▶ Exercise brief
Transcribe every record without leaving anything out or changing a word.

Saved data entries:
###

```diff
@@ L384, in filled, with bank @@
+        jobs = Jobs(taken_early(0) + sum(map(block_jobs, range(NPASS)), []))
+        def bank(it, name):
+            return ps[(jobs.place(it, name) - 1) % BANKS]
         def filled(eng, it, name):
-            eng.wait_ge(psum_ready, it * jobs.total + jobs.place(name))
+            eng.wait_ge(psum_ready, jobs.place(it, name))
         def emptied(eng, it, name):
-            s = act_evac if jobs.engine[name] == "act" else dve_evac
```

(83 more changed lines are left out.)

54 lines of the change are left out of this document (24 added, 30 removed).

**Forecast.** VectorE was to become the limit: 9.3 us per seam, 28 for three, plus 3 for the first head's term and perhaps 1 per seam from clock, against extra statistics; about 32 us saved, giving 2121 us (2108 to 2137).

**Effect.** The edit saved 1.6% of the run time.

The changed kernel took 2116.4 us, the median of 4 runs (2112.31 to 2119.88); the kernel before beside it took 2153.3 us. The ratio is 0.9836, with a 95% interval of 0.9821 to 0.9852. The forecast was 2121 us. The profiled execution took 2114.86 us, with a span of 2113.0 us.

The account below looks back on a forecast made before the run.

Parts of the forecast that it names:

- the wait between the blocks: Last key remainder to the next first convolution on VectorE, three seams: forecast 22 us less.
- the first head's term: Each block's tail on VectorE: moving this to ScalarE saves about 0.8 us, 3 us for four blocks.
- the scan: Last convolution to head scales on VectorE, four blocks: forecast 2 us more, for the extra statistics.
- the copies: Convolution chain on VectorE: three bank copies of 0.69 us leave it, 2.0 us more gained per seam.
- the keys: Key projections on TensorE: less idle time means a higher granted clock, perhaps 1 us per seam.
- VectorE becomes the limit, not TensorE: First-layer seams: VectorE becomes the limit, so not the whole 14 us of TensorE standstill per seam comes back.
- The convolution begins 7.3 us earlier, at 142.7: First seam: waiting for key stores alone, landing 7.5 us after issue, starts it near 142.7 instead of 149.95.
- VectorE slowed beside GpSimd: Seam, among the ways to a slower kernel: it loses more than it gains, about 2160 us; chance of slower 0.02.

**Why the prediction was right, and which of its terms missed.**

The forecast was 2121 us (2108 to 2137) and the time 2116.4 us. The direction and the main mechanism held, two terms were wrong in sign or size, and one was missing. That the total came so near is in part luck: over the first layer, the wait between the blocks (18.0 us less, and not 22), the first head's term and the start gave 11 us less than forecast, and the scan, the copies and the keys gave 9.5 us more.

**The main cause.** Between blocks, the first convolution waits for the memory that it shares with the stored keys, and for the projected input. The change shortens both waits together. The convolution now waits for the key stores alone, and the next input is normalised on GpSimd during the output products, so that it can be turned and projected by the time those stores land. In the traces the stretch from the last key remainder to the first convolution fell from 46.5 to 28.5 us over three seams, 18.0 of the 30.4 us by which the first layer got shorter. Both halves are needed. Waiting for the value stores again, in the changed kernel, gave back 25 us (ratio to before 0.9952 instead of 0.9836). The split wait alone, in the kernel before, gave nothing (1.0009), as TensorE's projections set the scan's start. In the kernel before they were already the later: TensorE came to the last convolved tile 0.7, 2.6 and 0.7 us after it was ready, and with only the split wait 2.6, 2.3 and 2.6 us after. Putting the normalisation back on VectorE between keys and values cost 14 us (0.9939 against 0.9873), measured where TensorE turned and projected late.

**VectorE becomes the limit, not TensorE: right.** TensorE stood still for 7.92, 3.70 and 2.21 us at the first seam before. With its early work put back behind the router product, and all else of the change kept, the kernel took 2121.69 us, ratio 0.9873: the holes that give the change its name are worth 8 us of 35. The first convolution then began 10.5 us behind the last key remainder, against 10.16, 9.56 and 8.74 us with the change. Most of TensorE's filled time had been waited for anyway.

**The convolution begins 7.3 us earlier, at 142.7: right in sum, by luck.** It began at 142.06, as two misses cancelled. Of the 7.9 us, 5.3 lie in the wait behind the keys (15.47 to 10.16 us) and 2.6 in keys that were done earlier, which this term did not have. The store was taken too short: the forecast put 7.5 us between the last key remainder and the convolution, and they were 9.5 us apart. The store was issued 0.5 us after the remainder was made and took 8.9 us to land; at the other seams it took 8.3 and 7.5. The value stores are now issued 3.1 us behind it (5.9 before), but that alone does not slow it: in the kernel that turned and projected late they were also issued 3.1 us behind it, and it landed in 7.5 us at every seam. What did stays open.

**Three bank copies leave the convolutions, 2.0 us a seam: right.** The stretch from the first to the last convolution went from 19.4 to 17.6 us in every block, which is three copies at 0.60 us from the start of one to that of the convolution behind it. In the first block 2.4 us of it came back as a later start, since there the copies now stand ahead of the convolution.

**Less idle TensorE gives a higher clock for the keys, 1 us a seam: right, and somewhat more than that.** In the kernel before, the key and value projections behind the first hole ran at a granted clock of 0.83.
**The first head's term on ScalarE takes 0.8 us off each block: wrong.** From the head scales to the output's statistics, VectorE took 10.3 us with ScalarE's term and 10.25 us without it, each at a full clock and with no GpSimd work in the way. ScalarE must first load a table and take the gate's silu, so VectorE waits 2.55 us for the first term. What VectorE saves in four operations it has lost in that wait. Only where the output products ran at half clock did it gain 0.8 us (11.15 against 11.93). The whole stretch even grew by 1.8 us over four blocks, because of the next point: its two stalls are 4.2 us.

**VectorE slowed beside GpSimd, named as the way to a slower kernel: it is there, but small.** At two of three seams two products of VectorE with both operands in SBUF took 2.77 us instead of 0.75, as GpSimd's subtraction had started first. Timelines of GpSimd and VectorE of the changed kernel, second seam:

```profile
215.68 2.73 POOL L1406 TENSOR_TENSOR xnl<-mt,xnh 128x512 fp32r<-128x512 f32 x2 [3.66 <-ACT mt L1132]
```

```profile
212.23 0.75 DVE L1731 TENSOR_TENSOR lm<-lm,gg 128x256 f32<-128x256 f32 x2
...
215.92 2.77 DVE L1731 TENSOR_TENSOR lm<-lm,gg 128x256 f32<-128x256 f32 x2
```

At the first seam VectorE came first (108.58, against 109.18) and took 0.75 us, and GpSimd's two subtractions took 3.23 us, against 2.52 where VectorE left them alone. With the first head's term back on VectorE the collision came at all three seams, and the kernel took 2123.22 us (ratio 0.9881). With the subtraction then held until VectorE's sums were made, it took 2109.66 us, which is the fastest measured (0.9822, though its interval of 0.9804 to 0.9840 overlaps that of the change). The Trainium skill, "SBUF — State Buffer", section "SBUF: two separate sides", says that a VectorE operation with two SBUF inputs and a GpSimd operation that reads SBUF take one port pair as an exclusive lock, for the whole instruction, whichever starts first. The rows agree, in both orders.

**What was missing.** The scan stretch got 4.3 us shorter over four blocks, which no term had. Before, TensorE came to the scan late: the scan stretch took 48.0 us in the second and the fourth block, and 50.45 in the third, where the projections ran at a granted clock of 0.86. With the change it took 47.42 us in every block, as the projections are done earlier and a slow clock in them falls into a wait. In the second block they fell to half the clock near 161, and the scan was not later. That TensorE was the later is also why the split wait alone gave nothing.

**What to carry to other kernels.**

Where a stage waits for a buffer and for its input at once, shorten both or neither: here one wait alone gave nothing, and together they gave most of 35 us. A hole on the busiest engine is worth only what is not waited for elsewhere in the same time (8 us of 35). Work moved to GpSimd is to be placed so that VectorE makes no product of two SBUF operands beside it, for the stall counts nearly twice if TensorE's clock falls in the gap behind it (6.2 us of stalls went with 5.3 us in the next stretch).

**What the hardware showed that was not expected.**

###

▶ Written response
```diff
@@ L384, in filled, with bank @@
+        jobs = Jobs(taken_early(0) + sum(map(block_jobs, range(NPASS)), []))
+        def bank(it, name):
+            return ps[(jobs.place(it, name) - 1) % BANKS]
         def filled(eng, it, name):
-            eng.wait_ge(psum_ready, it * jobs.total + jobs.place(name))
+            eng.wait_ge(psum_ready, jobs.place(it, name))
         def emptied(eng, it, name):
-            s = act_evac if jobs.engine[name] == "act" else dve_evac
```

(83 more changed lines are left out.)

54 lines of the change are left out of this document (24 added, 30 removed).

**Forecast.** VectorE was to become the limit: 9.3 us per seam, 28 for three, plus 3 for the first head's term and perhaps 1 per seam from clock, against extra statistics; about 32 us saved, giving 2121 us (2108 to 2137).

**Effect.** The edit saved 1.6% of the run time.

The changed kernel took 2116.4 us, the median of 4 runs (2112.31 to 2119.88); the kernel before beside it took 2153.3 us. The ratio is 0.9836, with a 95% interval of 0.9821 to 0.9852. The forecast was 2121 us. The profiled execution took 2114.86 us, with a span of 2113.0 us.

The account below looks back on a forecast made before the run.

Parts of the forecast that it names:

- the wait between the blocks: Last key remainder to the next first convolution on VectorE, three seams: forecast 22 us less.
- the first head's term: Each block's tail on VectorE: moving this to ScalarE saves about 0.8 us, 3 us for four blocks.
- the scan: Last convolution to head scales on VectorE, four blocks: forecast 2 us more, for the extra statistics.
- the copies: Convolution chain on VectorE: three bank copies of 0.69 us leave it, 2.0 us more gained per seam.
- the keys: Key projections on TensorE: less idle time means a higher granted clock, perhaps 1 us per seam.
- VectorE becomes the limit, not TensorE: First-layer seams: VectorE becomes the limit, so not the whole 14 us of TensorE standstill per seam comes back.
- The convolution begins 7.3 us earlier, at 142.7: First seam: waiting for key stores alone, landing 7.5 us after issue, starts it near 142.7 instead of 149.95.
- VectorE slowed beside GpSimd: Seam, among the ways to a slower kernel: it loses more than it gains, about 2160 us; chance of slower 0.02.

**Why the prediction was right, and which of its terms missed.**

The forecast was 2121 us (2108 to 2137) and the time 2116.4 us. The direction and the main mechanism held, two terms were wrong in sign or size, and one was missing. That the total came so near is in part luck: over the first layer, the wait between the blocks (18.0 us less, and not 22), the first head's term and the start gave 11 us less than forecast, and the scan, the copies and the keys gave 9.5 us more.

**The main cause.** Between blocks, the first convolution waits for the memory that it shares with the stored keys, and for the projected input. The change shortens both waits together. The convolution now waits for the key stores alone, and the next input is normalised on GpSimd during the output products, so that it can be turned and projected by the time those stores land. In the traces the stretch from the last key remainder to the first convolution fell from 46.5 to 28.5 us over three seams, 18.0 of the 30.4 us by which the first layer got shorter. Both halves are needed. Waiting for the value stores again, in the changed kernel, gave back 25 us (ratio to before 0.9952 instead of 0.9836). The split wait alone, in the kernel before, gave nothing (1.0009), as TensorE's projections set the scan's start. In the kernel before they were already the later: TensorE came to the last convolved tile 0.7, 2.6 and 0.7 us after it was ready, and with only the split wait 2.6, 2.3 and 2.6 us after. Putting the normalisation back on VectorE between keys and values cost 14 us (0.9939 against 0.9873), measured where TensorE turned and projected late.

**VectorE becomes the limit, not TensorE: right.** TensorE stood still for 7.92, 3.70 and 2.21 us at the first seam before. With its early work put back behind the router product, and all else of the change kept, the kernel took 2121.69 us, ratio 0.9873: the holes that give the change its name are worth 8 us of 35. The first convolution then began 10.5 us behind the last key remainder, against 10.16, 9.56 and 8.74 us with the change. Most of TensorE's filled time had been waited for anyway.

**The convolution begins 7.3 us earlier, at 142.7: right in sum, by luck.** It began at 142.06, as two misses cancelled. Of the 7.9 us, 5.3 lie in the wait behind the keys (15.47 to 10.16 us) and 2.6 in keys that were done earlier, which this term did not have. The store was taken too short: the forecast put 7.5 us between the last key remainder and the convolution, and they were 9.5 us apart. The store was issued 0.5 us after the remainder was made and took 8.9 us to land; at the other seams it took 8.3 and 7.5. The value stores are now issued 3.1 us behind it (5.9 before), but that alone does not slow it: in the kernel that turned and projected late they were also issued 3.1 us behind it, and it landed in 7.5 us at every seam. What did stays open.

**Three bank copies leave the convolutions, 2.0 us a seam: right.** The stretch from the first to the last convolution went from 19.4 to 17.6 us in every block, which is three copies at 0.60 us from the start of one to that of the convolution behind it. In the first block 2.4 us of it came back as a later start, since there the copies now stand ahead of the convolution.

**Less idle TensorE gives a higher clock for the keys, 1 us a seam: right, and somewhat more than that.** In the kernel before, the key and value projections behind the first hole ran at a granted clock of 0.83.
**The first head's term on ScalarE takes 0.8 us off each block: wrong.** From the head scales to the output's statistics, VectorE took 10.3 us with ScalarE's term and 10.25 us without it, each at a full clock and with no GpSimd work in the way. ScalarE must first load a table and take the gate's silu, so VectorE waits 2.55 us for the first term. What VectorE saves in four operations it has lost in that wait. Only where the output products ran at half clock did it gain 0.8 us (11.15 against 11.93). The whole stretch even grew by 1.8 us over four blocks, because of the next point: its two stalls are 4.2 us.

**VectorE slowed beside GpSimd, named as the way to a slower kernel: it is there, but small.** At two of three seams two products of VectorE with both operands in SBUF took 2.77 us instead of 0.75, as GpSimd's subtraction had started first. Timelines of GpSimd and VectorE of the changed kernel, second seam:

```profile
215.68 2.73 POOL L1406 TENSOR_TENSOR xnl<-mt,xnh 128x512 fp32r<-128x512 f32 x2 [3.66 <-ACT mt L1132]
```

```profile
212.23 0.75 DVE L1731 TENSOR_TENSOR lm<-lm,gg 128x256 f32<-128x256 f32 x2
...
215.92 2.77 DVE L1731 TENSOR_TENSOR lm<-lm,gg 128x256 f32<-128x256 f32 x2
```

At the first seam VectorE came first (108.58, against 109.18) and took 0.75 us, and GpSimd's two subtractions took 3.23 us, against 2.52 where VectorE left them alone. With the first head's term back on VectorE the collision came at all three seams, and the kernel took 2123.22 us (ratio 0.9881). With the subtraction then held until VectorE's sums were made, it took 2109.66 us, which is the fastest measured (0.9822, though its interval of 0.9804 to 0.9840 overlaps that of the change). The Trainium skill, "SBUF — State Buffer", section "SBUF: two separate sides", says that a VectorE operation with two SBUF inputs and a GpSimd operation that reads SBUF take one port pair as an exclusive lock, for the whole instruction, whichever starts first. The rows agree, in both orders.

**What was missing.** The scan stretch got 4.3 us shorter over four blocks, which no term had. Before, TensorE came to the scan late: the scan stretch took 48.0 us in the second and the fourth block, and 50.45 in the third, where the projections ran at a granted clock of 0.86. With the change it took 47.42 us in every block, as the projections are done earlier and a slow clock in them falls into a wait. In the second block they fell to half the clock near 161, and the scan was not later. That TensorE was the later is also why the split wait alone gave nothing.

**What to carry to other kernels.**

Where a stage waits for a buffer and for its input at once, shorten both or neither: here one wait alone gave nothing, and together they gave most of 35 us. A hole on the busiest engine is worth only what is not waited for elsewhere in the same time (8 us of 35). Work moved to GpSimd is to be placed so that VectorE makes no product of two SBUF operands beside it, for the stall counts nearly twice if TensorE's clock falls in the gap behind it (6.2 us of stalls went with 5.3 us in the next stretch).

**What the hardware showed that was not expected.**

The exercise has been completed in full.